内容提要:歌剧是综合性的音乐体裁,包括戏剧情节、歌词、音乐、舞台布景、服装、舞蹈和其他成分。歌剧的基本类型是分曲歌剧和音乐连续贯穿发展的歌剧。在分曲歌剧的低层结构中包含有独唱、合唱、重唱和器乐曲,独唱曲又分为宣叙调、咏叹调和各种体裁的歌曲。本文试图对歌剧较高层的结构做分类分析,包括最高层的结构(全剧)和大的部分的结构(幕、场、景),不包括低层次歌剧体裁的结构。

3.对称曲式及其变种

对称曲式的图示是:ABCBA,ABCDCBA,在歌剧中运用广泛,如同回旋曲式。它在舞台类体裁中的应用首先制约于舞台上事件的镜像-对称逻辑:主人翁出现,和其他角色互动,抛弃舞台。此外,这种形式漂亮的、对称的多拱弧形作为对于题材一往直前发展——不可逆性的最好的美学均衡深得作曲家喜爱。
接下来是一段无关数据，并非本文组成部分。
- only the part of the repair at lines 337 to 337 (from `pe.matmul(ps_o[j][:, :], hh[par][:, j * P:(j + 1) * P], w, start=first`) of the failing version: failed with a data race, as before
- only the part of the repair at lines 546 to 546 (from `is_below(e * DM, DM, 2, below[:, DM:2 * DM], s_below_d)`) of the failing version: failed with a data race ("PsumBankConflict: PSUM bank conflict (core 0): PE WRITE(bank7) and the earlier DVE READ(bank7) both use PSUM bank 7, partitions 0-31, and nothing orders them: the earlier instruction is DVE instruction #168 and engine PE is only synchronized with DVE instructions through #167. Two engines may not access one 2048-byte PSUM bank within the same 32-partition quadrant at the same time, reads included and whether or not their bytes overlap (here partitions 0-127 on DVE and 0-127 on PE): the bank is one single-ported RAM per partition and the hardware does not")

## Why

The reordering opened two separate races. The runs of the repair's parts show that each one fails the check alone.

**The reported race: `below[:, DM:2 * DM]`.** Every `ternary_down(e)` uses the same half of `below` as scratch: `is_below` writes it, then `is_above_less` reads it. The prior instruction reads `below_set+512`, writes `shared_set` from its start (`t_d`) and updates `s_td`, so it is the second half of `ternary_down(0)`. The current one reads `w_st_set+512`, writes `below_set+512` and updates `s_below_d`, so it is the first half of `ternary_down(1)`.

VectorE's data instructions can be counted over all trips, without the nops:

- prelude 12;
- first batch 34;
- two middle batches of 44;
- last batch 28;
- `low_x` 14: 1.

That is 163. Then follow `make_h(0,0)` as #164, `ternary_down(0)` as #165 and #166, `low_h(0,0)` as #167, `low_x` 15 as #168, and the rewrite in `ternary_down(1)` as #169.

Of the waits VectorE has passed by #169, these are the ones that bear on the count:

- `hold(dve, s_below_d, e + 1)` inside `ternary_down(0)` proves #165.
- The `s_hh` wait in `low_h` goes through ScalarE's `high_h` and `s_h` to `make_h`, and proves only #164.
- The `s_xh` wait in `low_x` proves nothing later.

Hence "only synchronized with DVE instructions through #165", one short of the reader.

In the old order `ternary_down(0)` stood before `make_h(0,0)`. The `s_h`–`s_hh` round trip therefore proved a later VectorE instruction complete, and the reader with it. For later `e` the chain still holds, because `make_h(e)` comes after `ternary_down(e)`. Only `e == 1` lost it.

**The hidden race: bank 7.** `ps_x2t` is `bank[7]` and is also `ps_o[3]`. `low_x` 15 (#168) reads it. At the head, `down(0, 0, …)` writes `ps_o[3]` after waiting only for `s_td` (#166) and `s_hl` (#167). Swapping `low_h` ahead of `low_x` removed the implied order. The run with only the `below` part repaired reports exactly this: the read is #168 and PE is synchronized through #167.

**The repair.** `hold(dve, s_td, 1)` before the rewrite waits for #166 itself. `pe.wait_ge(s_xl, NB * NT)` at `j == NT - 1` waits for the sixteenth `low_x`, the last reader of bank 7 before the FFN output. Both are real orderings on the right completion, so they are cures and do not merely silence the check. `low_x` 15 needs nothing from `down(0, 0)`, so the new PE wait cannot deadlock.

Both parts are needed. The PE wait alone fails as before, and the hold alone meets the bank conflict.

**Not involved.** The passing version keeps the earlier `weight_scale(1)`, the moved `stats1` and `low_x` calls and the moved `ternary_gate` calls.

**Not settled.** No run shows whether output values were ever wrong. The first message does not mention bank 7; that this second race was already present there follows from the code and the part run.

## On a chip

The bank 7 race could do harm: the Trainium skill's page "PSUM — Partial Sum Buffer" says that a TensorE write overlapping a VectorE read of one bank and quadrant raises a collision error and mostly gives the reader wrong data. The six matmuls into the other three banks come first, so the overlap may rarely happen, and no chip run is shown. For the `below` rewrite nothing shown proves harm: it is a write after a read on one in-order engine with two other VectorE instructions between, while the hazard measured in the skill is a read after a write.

从音乐的观点,对称曲式在曲式功能关系方面,其组织是非经典的:它的第一部分不一定是陈述的,可能是引子(相应地,最后一部分是结尾);中间的轴心部分可能是不稳定的,可能是稳定的(仿佛插部);环绕着它的结构,可能是中间型的,可能是连接的。

对称曲式在歌剧舞台上的运用,除了严格的结构形态外,还有变种,与一往直前发展的题材中有侵入相联系,从而产生各种对称-贯穿结构:(1)带有自由的“嵌入”部分;(2)在中心严格定型的情况下,带有自由的“边缘”;(3)带有场面和音乐的复结构。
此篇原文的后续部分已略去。